The food arrives, the expected enormous slab of prime rib hanging off my plate, run through with stringy fat. Honey starts flapping her arms and saying “Heh heh eh eh” and lunges over to scrabble her fingers across the surface of the meat. “Wait just a minute please, Honey. Please be patient. Please do good listening,” etc. etc. I cut some little tiny pieces and put them onto her plate and she starts shoveling them into her mouth forming a meat wad and then spitting it out. A really uninspired salad is set down in front of Alice, cubes of cheese and kidney beans from the can on iceberg lettuce.

“So really, how are you going to get back?”

“Well,” she says. “Mark and Yarrow and I had talked about one of them flying out to drive me back. Or fly me back. Or some combination of things.” She rummages around in her leather purse and pulls out a burner cell phone.

“I call them every day with this,” she says. “Tell them where I am and assure them I’m eating and taking my medicine.” She rolls her eyes.

“Makes sense,” I say. She begins pulling little orange pill bottles out of the bag, and one of those Monday Tuesday Wednesday AM/PM pill boxes with flaps like my grandparents used to have.

“Maybe you could help me, actually,” she says. “I wasn’t supposed to be gone this long and all the pills they set up for me in my box are gone. It’s a little difficult for me to open the bottles.”

“Well sure,” I say, delighted to be useful to someone, and reach for one. Honey is very interested in anything that has other things inside it and she lunges for one of the bottles and shakes it vigorously before I wrestle it away. I squint to read the instructions.

“This one says take with food,” I say.

“Yes, yes.” She sounds irritable. “There are three that I need to take now.”

“Okay,” I say, feeling some instinct of care and competence spring into action. I reach across Alice and take hold of the pills, briskly lining them up in front of me. “No,” I say preemptively to Honey, and deposit some bread and potato and broccoli and carrots next to the chewed gray wads of meat on her plate. When was the last time she ate a green vegetable, I think, my brain scans the calendar and it was broccoli sometime in the preceding week and that’s not so bad but obviously could be better, although she did have a sweet potato and that is fibrous and nutritious at least. I read every label and isolate the meds Alice is supposed to take now into one group and the others in another, both out of the reach of Honey. She reaches both arms out in front of her and I make a move to stop her but she grasps with two sure hands my water glass, which I’d unthinkingly moved closer to her to make way for all the pills. She slowly brings the glass to her lips and slowly tilts it up until her lips meet the ice and water. She flips the glass up a little too swiftly and water sloshes out and fills her silicone bib. “Uh-oh! Uh-oh!” she says, looking at me with concern.

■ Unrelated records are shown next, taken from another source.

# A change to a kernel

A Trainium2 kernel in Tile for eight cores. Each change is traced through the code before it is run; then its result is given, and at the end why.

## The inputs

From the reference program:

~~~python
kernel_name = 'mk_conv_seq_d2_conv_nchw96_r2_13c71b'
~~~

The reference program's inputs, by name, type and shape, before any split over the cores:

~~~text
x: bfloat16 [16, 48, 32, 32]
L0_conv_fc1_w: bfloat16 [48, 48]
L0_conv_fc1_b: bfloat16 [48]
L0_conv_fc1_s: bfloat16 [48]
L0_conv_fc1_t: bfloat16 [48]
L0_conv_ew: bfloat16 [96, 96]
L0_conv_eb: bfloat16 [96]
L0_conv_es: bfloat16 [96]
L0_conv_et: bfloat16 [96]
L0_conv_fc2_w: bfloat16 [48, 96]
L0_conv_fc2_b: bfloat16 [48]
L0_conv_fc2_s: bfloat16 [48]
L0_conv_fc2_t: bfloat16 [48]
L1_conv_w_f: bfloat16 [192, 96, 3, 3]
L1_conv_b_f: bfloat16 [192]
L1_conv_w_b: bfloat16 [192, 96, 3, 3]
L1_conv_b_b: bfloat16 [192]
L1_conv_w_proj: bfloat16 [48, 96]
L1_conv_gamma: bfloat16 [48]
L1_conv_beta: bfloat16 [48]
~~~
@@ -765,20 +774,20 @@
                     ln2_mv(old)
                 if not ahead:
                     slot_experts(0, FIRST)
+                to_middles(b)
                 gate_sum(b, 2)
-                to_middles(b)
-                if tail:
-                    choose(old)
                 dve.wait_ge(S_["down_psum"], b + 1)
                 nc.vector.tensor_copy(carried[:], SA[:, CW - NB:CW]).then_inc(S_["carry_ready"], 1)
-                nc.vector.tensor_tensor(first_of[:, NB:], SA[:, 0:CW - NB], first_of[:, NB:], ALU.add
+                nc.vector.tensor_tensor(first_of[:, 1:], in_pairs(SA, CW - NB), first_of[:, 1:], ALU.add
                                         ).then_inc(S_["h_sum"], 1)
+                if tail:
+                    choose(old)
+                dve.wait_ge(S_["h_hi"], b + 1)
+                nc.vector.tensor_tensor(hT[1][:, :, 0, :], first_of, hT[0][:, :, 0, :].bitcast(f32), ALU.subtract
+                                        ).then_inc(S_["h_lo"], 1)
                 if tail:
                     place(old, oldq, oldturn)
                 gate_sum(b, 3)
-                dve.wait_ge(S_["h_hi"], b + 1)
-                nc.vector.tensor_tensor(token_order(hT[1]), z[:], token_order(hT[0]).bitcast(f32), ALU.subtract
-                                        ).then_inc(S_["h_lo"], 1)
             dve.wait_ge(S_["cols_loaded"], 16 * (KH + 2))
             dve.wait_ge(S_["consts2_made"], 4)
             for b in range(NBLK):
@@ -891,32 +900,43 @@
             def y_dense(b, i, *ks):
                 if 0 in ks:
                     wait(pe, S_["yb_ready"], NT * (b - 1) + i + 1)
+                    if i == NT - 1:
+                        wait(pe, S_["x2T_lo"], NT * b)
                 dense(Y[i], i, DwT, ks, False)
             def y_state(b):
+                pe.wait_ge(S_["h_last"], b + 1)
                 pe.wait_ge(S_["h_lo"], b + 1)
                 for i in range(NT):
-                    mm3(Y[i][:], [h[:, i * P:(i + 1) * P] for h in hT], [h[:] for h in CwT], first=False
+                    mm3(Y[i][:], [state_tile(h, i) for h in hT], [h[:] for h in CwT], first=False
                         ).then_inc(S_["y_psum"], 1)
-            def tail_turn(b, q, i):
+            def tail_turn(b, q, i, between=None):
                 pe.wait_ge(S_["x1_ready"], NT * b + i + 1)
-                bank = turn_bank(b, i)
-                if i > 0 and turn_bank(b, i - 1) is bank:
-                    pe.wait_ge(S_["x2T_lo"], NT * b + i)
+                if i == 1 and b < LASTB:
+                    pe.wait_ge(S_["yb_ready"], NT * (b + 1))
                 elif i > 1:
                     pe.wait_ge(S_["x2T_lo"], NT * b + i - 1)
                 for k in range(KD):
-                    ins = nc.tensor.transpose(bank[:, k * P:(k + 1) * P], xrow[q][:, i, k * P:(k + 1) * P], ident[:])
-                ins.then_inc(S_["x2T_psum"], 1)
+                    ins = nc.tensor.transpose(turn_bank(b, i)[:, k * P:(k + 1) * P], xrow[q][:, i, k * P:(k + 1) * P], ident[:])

“Good job!” I say to her. “What a good girl!!!!” I leave Honey to splash more water over her bib and return to the pill counting. I put three pills in front of Alice to take and carefully dole out the rest into her box.

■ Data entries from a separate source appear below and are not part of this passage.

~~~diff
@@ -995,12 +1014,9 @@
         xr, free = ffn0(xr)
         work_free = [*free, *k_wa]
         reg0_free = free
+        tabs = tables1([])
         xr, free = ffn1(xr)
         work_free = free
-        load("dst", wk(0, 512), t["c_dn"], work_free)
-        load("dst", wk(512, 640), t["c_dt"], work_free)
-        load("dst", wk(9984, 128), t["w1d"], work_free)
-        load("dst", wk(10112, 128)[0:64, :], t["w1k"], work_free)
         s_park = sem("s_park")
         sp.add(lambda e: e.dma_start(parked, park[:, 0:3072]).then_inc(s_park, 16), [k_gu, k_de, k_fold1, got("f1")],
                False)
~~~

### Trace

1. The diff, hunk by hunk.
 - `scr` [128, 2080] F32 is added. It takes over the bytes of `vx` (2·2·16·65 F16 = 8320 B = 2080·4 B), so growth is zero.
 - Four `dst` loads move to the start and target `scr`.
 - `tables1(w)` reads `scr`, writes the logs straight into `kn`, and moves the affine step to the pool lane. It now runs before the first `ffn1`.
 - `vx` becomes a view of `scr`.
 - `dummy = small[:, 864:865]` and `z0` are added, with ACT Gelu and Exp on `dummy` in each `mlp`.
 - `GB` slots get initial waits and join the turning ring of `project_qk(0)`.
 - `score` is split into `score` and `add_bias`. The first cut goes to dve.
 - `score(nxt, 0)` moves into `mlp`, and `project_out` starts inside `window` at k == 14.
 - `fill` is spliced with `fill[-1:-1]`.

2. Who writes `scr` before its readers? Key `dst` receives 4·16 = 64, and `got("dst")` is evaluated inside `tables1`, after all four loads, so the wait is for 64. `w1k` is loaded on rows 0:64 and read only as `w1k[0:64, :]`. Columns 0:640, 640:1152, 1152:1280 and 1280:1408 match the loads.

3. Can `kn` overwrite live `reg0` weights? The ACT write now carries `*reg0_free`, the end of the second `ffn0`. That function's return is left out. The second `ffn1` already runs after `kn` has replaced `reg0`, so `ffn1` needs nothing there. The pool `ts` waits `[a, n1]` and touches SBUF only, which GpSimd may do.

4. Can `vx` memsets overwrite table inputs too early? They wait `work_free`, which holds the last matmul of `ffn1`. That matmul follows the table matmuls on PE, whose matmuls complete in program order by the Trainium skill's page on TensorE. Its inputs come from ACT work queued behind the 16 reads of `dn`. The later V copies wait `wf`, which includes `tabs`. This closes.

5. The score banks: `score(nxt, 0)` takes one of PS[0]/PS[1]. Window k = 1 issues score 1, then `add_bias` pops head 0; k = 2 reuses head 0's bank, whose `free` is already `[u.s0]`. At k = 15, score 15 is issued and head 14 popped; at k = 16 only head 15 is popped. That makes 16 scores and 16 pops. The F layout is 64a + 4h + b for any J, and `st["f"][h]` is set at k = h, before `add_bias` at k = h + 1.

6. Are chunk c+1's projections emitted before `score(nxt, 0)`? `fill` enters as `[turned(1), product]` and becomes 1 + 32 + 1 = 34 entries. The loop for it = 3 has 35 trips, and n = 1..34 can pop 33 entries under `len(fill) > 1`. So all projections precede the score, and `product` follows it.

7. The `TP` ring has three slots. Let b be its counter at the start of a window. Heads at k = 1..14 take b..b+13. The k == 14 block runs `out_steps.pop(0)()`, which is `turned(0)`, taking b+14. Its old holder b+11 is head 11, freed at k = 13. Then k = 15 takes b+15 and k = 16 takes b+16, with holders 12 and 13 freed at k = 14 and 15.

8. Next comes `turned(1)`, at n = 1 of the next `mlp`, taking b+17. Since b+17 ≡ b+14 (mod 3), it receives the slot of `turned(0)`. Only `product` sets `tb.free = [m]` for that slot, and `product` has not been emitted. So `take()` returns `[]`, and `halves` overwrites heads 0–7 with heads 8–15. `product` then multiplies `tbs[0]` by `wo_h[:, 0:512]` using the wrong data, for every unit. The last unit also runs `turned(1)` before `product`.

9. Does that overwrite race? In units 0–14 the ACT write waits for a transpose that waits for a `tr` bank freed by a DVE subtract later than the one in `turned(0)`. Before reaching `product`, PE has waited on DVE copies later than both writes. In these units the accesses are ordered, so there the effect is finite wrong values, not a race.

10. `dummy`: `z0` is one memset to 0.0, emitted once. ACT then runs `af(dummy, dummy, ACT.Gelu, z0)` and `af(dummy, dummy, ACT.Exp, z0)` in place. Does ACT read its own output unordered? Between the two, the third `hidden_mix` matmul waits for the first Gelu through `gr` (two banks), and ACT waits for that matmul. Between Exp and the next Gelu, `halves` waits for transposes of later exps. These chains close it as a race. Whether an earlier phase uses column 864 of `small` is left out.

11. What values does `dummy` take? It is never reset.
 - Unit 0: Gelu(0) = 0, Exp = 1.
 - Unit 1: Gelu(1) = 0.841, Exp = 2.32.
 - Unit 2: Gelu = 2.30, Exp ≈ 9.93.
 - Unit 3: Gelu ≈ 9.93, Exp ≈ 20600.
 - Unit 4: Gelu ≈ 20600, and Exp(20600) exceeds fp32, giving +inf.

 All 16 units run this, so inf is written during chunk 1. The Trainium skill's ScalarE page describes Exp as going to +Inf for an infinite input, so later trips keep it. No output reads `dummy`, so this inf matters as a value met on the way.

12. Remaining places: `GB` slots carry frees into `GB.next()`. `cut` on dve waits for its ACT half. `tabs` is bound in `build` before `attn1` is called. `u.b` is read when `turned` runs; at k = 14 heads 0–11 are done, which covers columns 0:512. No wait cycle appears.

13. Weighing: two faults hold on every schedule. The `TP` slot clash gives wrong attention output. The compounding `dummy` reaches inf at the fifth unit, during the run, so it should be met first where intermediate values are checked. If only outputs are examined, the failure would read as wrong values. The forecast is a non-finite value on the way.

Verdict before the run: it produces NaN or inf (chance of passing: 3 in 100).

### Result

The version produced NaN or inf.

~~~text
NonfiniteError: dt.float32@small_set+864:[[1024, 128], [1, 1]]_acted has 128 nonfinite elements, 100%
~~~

“All set,” I say, and look to the wet ruin of Honey’s outfit. Water pools around the pieces of prime rib on her plate. I tilt it back into my glass. Alice slowly pops pills into her mouth and swigs her wine. A wet spot creeps from under Honey’s plate.

“So Mark and Yarrow,” I say. “Are they your relatives?” “No,” she says. “I don’t have relatives to speak of. I’ll probably leave my money and things to them. They already bought my house, I think I told you that. I live in a cottage on the property now. It’s sort of a commune. My husband and I wanted it to be that kind of place, when we bought it. But he never got to live in it.”

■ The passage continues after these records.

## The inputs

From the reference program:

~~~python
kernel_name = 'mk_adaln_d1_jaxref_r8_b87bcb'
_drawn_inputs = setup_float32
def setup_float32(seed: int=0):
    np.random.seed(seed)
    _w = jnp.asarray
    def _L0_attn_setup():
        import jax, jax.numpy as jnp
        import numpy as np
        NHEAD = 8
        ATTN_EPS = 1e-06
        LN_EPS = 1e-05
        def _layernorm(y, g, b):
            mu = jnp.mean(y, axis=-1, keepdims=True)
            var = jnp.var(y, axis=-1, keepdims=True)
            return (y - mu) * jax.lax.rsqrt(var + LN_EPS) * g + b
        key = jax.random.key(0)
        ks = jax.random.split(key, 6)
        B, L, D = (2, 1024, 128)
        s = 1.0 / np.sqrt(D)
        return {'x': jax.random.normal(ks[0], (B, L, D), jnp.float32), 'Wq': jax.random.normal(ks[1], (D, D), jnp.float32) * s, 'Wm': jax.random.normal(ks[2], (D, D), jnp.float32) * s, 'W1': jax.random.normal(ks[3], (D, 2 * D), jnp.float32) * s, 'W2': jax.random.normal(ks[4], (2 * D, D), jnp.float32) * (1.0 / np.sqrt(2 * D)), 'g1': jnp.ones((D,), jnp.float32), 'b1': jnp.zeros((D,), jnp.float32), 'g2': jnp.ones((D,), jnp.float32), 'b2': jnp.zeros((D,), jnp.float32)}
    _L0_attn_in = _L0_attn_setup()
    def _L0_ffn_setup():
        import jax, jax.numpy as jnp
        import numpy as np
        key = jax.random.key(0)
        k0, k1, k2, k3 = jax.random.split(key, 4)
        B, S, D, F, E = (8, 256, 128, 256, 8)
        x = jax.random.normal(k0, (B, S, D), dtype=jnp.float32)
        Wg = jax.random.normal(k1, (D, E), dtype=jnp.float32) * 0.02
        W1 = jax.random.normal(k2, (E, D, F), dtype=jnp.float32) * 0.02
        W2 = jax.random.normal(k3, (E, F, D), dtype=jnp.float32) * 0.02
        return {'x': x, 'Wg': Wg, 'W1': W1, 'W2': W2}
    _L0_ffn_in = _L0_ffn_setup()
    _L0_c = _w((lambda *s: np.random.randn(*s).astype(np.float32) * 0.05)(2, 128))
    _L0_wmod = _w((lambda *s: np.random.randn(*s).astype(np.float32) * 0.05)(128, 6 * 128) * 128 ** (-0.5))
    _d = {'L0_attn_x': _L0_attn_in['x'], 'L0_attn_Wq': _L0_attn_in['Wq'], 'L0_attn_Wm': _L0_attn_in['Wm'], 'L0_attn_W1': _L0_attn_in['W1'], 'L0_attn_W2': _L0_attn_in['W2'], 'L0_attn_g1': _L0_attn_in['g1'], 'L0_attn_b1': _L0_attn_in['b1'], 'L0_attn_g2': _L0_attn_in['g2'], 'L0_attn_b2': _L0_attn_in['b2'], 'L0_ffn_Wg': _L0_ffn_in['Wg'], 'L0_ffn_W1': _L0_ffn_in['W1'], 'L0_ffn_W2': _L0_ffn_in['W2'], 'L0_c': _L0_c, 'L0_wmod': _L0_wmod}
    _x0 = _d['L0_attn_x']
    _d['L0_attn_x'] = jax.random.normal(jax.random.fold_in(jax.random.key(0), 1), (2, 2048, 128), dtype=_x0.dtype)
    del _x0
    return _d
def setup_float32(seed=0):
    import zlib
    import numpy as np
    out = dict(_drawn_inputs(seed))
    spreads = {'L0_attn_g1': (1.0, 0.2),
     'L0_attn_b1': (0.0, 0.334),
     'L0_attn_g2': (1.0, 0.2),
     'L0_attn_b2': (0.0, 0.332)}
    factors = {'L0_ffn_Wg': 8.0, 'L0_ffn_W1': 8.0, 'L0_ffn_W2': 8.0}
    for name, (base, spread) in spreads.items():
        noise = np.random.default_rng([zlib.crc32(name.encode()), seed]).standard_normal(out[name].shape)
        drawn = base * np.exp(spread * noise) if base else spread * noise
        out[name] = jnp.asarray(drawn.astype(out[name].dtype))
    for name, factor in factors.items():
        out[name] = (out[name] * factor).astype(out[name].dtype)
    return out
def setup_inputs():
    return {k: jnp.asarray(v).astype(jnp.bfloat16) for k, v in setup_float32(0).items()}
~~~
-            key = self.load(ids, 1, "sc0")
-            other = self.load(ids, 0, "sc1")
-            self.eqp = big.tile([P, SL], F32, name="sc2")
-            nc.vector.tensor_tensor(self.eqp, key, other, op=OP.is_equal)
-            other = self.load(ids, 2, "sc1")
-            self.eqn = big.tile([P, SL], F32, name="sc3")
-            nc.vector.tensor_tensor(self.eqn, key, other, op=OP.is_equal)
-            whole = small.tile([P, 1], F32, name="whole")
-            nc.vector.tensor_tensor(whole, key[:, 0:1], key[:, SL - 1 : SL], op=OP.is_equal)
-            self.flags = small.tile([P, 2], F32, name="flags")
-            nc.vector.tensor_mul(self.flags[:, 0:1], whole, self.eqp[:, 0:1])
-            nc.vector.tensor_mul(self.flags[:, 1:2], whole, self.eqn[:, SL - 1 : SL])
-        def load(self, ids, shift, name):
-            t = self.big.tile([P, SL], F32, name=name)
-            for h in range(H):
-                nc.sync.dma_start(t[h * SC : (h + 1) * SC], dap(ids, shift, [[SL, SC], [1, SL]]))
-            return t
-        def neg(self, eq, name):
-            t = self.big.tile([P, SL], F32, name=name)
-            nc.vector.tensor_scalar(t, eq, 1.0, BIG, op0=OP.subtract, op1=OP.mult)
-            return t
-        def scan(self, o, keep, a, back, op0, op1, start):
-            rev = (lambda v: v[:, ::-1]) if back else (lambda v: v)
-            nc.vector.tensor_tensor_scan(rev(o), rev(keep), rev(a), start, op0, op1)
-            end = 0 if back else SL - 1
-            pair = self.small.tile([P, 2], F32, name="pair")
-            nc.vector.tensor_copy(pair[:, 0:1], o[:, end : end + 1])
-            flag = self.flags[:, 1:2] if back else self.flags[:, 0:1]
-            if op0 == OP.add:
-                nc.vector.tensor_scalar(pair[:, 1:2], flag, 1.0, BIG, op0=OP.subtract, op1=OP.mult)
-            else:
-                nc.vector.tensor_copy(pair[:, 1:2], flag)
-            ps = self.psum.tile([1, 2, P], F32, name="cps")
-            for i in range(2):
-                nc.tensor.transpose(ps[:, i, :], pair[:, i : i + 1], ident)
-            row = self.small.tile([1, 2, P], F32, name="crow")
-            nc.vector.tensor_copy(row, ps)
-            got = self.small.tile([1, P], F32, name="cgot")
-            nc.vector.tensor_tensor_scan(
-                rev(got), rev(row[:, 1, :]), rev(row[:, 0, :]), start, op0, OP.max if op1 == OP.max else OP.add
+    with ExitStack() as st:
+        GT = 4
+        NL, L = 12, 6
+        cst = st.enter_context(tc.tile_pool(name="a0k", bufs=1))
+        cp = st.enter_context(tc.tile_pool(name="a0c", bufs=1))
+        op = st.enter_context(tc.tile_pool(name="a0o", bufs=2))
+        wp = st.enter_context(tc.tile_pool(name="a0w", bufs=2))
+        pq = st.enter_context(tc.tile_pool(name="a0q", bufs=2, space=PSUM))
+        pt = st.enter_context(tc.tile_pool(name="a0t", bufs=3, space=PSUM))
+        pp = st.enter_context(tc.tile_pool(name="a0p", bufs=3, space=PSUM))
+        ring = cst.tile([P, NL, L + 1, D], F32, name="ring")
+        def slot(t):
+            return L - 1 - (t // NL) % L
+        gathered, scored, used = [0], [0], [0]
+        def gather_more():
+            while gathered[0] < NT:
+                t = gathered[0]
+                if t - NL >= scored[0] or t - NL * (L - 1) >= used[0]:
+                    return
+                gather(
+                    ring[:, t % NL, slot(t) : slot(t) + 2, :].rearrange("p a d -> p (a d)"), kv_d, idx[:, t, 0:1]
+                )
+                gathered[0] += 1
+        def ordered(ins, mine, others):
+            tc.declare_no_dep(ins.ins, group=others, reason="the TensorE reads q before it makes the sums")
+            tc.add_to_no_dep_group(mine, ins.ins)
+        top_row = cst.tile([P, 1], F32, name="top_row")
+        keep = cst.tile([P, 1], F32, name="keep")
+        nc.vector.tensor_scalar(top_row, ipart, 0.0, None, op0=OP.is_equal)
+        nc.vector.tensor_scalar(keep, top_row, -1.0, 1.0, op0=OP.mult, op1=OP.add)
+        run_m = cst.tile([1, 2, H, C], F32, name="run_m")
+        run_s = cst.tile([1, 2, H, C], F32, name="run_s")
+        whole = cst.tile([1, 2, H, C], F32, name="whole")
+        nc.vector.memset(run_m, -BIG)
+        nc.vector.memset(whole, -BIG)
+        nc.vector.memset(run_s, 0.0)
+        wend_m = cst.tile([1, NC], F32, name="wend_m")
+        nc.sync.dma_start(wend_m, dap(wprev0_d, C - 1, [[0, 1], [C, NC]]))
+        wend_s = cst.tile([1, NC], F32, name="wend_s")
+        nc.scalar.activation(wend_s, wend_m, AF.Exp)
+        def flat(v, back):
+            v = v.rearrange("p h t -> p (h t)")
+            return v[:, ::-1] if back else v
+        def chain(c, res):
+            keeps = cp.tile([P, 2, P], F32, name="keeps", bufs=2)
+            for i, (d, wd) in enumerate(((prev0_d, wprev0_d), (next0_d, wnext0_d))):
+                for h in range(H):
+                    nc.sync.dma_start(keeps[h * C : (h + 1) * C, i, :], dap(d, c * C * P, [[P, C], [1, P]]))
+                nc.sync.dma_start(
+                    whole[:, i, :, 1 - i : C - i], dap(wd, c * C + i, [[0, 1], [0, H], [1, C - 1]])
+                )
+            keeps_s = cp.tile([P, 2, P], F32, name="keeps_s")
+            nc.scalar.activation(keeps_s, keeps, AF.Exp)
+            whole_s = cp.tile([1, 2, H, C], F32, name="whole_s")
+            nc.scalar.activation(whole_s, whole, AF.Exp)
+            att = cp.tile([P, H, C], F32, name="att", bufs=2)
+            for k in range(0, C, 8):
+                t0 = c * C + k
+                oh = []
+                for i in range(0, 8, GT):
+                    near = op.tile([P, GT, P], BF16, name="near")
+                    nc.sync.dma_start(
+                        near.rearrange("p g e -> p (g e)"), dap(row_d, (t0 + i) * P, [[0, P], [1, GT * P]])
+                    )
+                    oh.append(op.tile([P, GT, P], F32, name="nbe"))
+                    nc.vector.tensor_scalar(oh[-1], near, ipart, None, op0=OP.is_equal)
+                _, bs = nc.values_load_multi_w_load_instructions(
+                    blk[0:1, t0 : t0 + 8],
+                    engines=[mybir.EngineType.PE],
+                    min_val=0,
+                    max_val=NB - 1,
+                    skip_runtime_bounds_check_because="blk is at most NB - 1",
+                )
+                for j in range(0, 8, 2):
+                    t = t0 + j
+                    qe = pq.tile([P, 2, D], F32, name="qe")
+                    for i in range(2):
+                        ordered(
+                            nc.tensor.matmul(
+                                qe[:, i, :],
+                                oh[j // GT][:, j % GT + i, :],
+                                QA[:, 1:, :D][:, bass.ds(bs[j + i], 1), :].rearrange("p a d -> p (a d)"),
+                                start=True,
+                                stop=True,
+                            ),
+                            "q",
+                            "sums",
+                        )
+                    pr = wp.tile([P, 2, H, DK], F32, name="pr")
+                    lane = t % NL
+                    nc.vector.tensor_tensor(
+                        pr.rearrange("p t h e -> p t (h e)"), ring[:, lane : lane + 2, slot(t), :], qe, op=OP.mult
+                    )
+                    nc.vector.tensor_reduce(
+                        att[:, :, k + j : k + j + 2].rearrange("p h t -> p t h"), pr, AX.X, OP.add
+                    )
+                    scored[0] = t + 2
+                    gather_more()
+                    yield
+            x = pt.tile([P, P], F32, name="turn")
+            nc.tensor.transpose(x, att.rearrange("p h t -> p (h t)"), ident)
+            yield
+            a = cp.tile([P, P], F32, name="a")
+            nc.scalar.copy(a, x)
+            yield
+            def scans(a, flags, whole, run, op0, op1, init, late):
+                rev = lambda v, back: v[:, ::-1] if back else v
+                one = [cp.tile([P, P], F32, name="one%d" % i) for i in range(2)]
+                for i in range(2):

Honey starts pulling at her wet seat and caterwauling. I shhhh her and get her bag from under the chair and pull out a pair of baby pants, congratulating myself on having the foresight to bring a change of clothes. I reach over and pull her out of the high chair and onto my lap, and hold her legs together to keep her from kicking. I take up the patter of talk that I’ve convinced myself works to soothe her. “Don’t worry big girl we’re just going to put some new pants on, we don’t want to be a cold wet baby sh sh sh” and I tug the pants off over her shoes and wiggle the new pants onto her, wipe up the damp on her high chair with my totally nonabsorbent green napkin and set her back in place. Alice is chewing meditatively on a piece of the airy nothing bread.

The hum of conversation in the dining room is broken by big guffaws, and I look behind to see two enormous red-faced white men, not fat, just huge like tree trunks, in matching camouflage hats, their heads thrown back, forks gripped in big fists. Nancy Pelosi and Spotted Owl, I think to myself, perhaps unjustly. Honey looks too and one of them sees her and lights up and starts waving and then peekabooing behind his paws, and she looks up through her eyelashes and puts her chin to her shoulder and I roll my eyes.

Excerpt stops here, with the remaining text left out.